On Wed, 2006-11-08 at 18:28 -0800, Howard Chu wrote:
snip
MIT Kerberos is known to work very poorly with OpenLDAP slapd. Heimdal is known to work well. On the client side, either one will work, but generally I would recommend using Heimdal.
I have heard that through other sources as well.
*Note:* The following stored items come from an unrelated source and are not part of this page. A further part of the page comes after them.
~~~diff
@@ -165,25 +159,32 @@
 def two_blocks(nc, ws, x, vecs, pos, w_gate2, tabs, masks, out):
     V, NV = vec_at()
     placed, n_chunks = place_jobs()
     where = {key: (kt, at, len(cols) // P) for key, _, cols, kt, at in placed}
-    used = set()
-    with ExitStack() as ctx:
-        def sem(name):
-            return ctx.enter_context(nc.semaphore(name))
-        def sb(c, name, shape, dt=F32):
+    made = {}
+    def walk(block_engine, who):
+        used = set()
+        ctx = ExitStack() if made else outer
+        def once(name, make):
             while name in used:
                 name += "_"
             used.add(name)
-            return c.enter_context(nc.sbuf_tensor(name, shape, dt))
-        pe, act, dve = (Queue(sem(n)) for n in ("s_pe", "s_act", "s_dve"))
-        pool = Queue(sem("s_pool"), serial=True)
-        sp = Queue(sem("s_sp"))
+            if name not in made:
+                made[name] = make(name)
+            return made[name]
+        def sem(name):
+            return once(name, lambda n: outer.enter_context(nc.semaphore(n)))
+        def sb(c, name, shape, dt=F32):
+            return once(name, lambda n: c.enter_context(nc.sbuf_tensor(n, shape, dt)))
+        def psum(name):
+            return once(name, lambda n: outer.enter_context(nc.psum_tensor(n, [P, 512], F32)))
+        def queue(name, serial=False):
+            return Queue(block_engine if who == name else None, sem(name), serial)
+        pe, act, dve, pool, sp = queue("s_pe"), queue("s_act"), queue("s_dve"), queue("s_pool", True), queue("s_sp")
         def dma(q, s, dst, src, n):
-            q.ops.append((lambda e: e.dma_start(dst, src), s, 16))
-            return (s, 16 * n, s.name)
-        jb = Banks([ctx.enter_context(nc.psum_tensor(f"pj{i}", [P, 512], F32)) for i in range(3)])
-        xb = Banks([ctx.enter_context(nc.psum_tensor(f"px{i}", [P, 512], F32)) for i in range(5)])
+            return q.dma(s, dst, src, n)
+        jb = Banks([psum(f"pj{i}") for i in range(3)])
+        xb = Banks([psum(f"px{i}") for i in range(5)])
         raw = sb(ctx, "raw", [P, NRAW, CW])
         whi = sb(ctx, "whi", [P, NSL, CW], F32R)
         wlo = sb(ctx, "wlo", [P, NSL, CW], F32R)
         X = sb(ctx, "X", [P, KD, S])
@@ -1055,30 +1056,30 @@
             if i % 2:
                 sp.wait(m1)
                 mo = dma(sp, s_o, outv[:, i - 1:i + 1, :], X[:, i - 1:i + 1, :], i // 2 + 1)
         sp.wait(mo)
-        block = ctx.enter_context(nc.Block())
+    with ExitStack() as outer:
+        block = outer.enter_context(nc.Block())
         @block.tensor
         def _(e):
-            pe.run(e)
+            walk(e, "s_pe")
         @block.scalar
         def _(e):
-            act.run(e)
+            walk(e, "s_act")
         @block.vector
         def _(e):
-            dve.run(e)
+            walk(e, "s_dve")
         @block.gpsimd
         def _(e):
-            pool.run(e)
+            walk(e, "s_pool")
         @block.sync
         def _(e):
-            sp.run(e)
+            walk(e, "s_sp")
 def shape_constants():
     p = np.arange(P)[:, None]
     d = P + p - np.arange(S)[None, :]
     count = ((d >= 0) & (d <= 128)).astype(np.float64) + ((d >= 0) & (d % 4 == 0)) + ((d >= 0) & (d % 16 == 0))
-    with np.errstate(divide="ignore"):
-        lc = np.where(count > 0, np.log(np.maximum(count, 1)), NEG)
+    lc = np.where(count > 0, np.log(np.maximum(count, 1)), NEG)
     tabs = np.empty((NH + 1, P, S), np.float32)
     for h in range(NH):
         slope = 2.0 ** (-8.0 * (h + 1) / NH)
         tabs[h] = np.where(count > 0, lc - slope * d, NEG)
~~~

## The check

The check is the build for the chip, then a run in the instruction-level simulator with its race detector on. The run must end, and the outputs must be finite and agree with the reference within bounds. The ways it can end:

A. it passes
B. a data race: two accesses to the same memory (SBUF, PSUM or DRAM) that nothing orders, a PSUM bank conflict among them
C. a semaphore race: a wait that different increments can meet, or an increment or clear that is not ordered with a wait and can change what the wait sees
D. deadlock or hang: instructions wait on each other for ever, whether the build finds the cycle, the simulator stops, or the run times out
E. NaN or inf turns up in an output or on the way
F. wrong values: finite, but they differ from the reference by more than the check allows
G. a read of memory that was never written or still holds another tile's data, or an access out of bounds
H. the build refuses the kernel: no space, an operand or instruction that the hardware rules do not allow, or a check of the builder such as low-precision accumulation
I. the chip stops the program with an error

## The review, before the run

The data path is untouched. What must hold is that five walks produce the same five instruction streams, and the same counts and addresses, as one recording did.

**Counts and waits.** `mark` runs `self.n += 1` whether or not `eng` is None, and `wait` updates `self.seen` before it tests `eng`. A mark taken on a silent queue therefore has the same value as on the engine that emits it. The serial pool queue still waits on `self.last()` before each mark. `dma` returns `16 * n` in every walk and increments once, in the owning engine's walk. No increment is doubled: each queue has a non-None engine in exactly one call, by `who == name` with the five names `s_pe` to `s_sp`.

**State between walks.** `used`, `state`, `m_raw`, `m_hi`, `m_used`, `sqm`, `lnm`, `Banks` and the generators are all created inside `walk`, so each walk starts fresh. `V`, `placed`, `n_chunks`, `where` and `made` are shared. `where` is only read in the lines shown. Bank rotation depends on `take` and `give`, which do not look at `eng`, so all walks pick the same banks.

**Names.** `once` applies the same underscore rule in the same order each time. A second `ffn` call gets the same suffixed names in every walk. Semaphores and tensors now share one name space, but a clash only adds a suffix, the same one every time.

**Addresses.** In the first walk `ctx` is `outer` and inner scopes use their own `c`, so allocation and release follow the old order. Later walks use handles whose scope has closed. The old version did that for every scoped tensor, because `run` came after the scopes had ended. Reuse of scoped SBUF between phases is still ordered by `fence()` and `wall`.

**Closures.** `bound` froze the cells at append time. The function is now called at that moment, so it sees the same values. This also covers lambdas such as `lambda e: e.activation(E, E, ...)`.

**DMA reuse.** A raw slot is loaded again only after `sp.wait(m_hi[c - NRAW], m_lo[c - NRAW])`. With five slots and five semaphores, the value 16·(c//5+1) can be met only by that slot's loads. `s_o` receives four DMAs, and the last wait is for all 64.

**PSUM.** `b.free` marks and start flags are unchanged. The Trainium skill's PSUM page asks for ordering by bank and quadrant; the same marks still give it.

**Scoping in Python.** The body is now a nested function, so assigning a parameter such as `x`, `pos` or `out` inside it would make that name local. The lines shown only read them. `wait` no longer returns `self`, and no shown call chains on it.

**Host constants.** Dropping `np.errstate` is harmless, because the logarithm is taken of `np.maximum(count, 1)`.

I'm really just using MIT kerberos because it shipped with my distro. Can I move the kerberos database directly to Hemidal in the future?
snip
I figure this is one of three possible problems. 1 - saslauthd isn't working right
SASL-enabled servers don't talk to saslauthd to perform GSSAPI authentication, so that is out of the equation.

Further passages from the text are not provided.